*WORK ORDER*:
Each line containing the string "over" should be copied out of the entries.

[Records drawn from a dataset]
▽

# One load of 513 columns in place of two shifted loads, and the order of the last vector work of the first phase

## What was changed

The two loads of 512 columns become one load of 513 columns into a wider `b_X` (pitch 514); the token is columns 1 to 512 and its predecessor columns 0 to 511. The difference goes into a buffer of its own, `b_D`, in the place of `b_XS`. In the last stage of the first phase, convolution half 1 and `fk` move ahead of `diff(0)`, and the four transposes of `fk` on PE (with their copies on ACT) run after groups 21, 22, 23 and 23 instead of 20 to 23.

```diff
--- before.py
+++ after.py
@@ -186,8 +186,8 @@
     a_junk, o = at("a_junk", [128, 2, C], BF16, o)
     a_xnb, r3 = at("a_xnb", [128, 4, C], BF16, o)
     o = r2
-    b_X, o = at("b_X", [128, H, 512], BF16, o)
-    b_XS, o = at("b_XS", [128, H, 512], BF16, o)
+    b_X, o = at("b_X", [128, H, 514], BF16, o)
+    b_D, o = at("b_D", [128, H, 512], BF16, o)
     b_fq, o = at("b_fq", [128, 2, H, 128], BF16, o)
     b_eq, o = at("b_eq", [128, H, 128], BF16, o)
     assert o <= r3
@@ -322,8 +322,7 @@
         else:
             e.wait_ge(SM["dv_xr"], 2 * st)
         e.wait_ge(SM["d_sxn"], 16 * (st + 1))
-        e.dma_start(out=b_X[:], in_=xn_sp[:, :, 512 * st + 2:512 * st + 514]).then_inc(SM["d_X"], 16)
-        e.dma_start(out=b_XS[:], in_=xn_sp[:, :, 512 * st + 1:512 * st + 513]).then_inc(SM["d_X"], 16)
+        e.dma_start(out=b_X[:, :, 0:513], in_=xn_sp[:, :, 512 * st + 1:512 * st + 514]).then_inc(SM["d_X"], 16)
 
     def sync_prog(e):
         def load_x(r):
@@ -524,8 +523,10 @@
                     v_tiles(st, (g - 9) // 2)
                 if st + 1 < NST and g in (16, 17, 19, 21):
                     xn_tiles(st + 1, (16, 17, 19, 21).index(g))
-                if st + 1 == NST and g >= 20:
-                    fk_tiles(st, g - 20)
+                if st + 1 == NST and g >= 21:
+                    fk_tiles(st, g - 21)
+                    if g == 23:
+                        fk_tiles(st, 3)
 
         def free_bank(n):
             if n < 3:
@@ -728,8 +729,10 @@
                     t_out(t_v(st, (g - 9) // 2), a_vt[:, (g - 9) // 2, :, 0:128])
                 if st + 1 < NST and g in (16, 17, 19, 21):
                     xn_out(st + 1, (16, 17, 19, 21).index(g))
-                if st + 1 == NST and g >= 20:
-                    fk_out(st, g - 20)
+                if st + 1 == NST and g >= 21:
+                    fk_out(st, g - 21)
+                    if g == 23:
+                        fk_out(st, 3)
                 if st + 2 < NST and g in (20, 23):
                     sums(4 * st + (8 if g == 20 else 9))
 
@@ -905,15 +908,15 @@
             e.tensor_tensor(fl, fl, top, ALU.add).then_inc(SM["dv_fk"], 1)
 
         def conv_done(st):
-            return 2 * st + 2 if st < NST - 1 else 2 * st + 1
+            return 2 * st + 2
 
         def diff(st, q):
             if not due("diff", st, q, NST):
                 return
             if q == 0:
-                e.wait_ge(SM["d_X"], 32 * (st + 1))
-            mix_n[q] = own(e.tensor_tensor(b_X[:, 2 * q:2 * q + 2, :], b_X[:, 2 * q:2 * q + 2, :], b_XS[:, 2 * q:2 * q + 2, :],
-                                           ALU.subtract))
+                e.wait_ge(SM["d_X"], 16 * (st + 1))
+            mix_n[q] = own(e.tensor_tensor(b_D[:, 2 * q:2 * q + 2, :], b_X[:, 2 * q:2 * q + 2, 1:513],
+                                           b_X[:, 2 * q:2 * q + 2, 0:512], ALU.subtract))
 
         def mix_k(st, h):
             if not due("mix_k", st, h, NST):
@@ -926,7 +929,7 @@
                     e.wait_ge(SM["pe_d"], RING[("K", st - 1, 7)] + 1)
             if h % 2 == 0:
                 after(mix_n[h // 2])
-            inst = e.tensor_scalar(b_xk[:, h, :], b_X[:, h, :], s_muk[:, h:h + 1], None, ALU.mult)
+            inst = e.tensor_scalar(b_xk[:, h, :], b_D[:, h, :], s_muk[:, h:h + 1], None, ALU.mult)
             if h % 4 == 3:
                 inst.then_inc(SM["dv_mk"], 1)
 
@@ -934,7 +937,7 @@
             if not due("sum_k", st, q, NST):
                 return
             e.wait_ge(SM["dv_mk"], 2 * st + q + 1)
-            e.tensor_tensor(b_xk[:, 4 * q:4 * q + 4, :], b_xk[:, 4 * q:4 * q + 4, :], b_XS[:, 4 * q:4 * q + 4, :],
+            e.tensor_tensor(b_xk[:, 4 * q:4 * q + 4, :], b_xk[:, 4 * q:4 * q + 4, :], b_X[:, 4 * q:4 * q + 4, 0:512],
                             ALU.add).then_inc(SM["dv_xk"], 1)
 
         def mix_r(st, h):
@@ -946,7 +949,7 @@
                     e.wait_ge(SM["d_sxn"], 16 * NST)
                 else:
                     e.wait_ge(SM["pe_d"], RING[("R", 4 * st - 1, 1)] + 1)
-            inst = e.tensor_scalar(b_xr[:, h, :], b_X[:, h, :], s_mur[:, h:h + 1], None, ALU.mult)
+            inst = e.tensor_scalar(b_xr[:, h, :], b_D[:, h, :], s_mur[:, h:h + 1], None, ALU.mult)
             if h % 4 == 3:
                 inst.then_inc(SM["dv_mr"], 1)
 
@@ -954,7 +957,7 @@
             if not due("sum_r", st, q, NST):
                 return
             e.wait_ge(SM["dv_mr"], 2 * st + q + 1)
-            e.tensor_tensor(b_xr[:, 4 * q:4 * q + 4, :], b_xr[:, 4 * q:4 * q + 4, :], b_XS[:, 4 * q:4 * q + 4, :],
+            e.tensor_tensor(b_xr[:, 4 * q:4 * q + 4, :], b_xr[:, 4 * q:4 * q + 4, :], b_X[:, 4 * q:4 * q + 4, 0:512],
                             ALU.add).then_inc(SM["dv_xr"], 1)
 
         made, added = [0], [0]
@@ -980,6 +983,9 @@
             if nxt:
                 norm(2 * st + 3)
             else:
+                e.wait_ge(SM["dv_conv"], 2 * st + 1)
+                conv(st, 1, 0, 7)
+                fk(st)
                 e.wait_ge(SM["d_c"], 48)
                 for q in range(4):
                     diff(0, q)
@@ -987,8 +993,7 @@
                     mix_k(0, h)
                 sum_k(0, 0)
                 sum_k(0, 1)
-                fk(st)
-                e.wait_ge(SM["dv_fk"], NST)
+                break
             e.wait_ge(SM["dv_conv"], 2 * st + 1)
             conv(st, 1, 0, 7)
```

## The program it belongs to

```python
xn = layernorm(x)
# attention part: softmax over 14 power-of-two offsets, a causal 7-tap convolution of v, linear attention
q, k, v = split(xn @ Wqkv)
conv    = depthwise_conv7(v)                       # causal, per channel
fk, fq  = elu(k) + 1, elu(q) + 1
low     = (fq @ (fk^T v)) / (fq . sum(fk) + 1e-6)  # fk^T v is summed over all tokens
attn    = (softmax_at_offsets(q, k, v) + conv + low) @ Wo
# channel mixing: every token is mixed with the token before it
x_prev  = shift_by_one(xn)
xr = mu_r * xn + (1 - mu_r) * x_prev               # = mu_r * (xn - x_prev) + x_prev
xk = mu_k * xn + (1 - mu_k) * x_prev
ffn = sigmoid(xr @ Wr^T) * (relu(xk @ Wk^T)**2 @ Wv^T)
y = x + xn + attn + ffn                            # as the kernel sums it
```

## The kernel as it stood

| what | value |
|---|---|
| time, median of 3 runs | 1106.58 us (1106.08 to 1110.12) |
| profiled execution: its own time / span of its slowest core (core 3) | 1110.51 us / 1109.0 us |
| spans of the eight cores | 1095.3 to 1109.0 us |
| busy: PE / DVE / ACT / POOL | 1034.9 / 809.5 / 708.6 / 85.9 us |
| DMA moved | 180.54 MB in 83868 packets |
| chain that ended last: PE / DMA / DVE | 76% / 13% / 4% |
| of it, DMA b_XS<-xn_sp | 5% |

△
▽

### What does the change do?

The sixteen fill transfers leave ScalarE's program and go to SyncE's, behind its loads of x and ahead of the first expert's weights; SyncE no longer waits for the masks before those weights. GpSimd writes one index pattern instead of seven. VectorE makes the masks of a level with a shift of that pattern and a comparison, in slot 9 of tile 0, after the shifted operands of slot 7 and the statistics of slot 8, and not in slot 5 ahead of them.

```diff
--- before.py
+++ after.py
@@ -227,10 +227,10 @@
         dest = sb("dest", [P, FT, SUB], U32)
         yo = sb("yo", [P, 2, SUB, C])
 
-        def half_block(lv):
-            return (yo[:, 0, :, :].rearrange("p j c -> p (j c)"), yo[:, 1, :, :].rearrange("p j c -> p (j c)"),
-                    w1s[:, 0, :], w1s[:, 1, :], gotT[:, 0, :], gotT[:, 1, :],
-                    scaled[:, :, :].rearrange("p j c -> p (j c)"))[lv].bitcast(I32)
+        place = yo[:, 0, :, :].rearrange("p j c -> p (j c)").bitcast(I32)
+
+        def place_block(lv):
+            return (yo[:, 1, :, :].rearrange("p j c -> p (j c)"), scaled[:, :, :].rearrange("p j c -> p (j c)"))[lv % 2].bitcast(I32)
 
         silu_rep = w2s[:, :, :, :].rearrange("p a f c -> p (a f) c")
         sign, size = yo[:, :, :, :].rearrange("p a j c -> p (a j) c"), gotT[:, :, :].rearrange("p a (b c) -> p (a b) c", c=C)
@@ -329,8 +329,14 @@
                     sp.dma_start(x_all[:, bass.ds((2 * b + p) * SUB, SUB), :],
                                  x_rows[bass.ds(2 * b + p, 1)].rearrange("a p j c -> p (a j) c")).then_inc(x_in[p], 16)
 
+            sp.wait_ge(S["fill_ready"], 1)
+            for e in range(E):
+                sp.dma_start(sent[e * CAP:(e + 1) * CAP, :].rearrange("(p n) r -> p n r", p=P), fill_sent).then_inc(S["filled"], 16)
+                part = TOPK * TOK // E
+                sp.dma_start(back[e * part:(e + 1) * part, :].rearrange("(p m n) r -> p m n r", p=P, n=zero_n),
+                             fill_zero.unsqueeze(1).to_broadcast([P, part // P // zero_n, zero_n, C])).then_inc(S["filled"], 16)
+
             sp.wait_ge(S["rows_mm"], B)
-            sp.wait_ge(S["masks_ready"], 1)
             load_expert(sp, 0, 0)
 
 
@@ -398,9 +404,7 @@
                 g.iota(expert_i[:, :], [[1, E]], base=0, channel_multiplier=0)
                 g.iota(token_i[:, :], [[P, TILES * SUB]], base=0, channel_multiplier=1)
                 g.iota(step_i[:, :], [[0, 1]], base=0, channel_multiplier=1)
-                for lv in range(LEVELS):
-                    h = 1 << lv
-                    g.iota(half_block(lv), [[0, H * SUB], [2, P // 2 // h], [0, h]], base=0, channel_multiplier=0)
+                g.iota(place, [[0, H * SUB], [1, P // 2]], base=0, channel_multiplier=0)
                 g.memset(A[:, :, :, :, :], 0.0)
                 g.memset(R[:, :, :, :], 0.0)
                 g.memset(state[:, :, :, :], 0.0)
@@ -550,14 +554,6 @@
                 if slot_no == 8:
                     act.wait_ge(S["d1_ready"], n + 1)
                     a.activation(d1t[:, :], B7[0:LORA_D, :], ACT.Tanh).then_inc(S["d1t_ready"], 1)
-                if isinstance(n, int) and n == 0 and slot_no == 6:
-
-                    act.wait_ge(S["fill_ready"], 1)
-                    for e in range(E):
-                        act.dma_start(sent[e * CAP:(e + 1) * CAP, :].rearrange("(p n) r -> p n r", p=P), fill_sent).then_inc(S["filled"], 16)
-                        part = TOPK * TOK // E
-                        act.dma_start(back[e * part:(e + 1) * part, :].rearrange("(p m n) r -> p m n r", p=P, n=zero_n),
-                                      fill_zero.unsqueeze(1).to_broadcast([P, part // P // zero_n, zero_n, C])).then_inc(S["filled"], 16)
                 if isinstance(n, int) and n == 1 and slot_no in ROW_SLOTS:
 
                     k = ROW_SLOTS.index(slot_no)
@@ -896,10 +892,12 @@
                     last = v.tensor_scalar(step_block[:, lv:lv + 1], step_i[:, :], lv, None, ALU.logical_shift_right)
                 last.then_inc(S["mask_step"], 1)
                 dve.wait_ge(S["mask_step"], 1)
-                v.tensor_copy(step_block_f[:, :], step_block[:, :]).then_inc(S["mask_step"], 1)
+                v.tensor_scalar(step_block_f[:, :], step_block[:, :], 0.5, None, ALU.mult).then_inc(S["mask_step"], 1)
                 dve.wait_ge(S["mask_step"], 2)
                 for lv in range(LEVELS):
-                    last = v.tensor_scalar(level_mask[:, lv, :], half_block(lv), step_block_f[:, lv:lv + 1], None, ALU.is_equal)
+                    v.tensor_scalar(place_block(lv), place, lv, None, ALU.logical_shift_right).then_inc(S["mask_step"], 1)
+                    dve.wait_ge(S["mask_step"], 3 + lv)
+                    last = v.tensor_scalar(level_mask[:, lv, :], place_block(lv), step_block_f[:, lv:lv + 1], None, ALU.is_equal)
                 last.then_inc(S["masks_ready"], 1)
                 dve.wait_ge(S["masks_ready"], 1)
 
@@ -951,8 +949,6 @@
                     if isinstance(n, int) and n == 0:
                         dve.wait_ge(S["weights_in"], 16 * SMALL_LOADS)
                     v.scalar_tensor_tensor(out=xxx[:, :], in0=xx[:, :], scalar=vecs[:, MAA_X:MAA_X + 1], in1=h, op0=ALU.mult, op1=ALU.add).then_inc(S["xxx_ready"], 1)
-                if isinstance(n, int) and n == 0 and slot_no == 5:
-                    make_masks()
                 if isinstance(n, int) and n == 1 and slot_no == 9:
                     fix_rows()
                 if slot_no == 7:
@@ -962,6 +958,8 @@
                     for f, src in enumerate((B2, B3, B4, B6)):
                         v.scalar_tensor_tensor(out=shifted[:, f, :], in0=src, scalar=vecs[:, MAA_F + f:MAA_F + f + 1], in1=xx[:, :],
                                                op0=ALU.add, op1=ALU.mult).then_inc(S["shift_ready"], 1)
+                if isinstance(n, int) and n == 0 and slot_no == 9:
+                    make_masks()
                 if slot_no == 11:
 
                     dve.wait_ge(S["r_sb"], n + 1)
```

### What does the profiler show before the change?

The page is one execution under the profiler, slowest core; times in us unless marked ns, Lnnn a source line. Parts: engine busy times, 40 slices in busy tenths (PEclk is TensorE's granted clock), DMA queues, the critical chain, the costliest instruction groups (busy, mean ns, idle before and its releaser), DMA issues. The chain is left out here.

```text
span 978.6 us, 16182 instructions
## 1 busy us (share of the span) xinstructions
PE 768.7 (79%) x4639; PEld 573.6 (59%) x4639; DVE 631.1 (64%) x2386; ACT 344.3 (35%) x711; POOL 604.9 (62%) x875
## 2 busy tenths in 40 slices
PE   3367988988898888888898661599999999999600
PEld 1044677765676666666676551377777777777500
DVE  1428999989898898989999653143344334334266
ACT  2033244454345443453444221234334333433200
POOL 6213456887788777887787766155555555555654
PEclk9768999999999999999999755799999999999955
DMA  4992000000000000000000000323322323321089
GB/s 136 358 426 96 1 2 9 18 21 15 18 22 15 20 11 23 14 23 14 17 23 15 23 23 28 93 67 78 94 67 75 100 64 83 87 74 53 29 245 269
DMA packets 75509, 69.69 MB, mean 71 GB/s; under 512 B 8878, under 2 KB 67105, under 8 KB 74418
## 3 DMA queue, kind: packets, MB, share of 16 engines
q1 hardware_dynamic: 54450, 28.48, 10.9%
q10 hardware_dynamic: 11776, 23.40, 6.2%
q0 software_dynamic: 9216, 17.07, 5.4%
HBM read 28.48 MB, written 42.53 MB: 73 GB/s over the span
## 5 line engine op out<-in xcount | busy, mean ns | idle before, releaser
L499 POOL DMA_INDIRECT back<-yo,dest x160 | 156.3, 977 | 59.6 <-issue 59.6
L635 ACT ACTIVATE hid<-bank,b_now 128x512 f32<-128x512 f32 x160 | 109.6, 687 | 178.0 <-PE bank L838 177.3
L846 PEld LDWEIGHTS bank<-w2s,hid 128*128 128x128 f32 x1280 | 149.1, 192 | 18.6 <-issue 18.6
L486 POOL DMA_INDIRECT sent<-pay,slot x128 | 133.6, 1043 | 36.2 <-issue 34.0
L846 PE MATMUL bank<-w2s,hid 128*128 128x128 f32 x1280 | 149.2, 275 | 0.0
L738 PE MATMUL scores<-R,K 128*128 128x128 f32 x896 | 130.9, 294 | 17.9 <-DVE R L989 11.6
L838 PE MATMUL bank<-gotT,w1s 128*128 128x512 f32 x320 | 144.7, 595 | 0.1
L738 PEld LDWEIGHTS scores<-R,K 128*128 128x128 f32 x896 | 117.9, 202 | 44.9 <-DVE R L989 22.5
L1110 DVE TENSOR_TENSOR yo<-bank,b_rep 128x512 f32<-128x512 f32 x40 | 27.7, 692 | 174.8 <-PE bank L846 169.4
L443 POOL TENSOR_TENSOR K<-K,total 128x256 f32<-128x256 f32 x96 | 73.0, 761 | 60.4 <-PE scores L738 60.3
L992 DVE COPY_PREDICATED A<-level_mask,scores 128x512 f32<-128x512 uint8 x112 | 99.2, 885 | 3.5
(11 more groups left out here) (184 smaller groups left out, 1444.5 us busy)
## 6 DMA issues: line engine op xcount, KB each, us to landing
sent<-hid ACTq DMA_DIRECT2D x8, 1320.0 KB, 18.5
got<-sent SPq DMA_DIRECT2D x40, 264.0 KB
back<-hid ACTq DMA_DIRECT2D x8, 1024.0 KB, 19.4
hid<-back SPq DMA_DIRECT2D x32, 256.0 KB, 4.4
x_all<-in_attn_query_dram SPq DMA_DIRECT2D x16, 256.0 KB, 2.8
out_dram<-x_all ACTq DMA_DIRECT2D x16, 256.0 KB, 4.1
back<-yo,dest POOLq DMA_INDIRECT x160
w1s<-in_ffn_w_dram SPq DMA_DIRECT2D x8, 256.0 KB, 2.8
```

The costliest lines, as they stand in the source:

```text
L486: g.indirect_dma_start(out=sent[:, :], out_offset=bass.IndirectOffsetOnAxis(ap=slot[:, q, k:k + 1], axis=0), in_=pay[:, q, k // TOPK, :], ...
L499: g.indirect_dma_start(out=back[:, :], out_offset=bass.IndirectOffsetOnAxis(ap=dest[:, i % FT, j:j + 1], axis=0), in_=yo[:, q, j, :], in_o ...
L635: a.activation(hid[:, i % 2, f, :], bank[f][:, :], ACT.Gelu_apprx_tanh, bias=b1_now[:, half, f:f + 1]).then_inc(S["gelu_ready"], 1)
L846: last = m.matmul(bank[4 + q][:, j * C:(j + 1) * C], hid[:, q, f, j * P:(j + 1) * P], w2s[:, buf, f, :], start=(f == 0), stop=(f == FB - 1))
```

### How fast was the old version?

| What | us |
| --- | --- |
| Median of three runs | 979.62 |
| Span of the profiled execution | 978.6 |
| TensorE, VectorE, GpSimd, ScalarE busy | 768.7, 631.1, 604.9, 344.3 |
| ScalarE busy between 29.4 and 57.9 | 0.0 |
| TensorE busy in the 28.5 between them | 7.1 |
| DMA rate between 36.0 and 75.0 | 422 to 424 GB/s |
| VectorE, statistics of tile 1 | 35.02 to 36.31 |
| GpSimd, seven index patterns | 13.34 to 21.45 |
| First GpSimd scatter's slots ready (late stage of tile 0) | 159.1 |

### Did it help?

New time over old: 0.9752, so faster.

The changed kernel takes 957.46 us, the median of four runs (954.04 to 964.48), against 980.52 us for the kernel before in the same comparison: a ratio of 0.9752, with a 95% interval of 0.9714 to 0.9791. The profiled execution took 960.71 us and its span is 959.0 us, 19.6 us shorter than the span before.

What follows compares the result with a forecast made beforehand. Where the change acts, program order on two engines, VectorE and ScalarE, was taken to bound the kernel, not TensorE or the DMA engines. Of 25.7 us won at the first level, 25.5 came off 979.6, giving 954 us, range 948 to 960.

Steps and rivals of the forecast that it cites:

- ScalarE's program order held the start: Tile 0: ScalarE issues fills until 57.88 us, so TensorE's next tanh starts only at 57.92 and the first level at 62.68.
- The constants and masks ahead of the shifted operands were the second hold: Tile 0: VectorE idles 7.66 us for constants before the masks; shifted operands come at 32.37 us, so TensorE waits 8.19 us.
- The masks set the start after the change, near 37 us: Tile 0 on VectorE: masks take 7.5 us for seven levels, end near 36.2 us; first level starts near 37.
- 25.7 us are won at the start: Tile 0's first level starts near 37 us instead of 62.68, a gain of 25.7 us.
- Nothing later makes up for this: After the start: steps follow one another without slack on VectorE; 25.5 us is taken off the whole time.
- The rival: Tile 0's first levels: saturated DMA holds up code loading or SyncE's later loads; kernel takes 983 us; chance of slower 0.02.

△

*SOLUTION TO THIS TASK*:
# attention part: softmax over 14 power-of-two offsets, a causal 7-tap convolution of v, linear attention
low     = (fq @ (fk^T v)) / (fq . sum(fk) + 1e-6)  # fk^T v is summed over all tokens
HBM read 28.48 MB, written 42.53 MB: 73 GB/s over the span
New time over old: 0.9752, so faster.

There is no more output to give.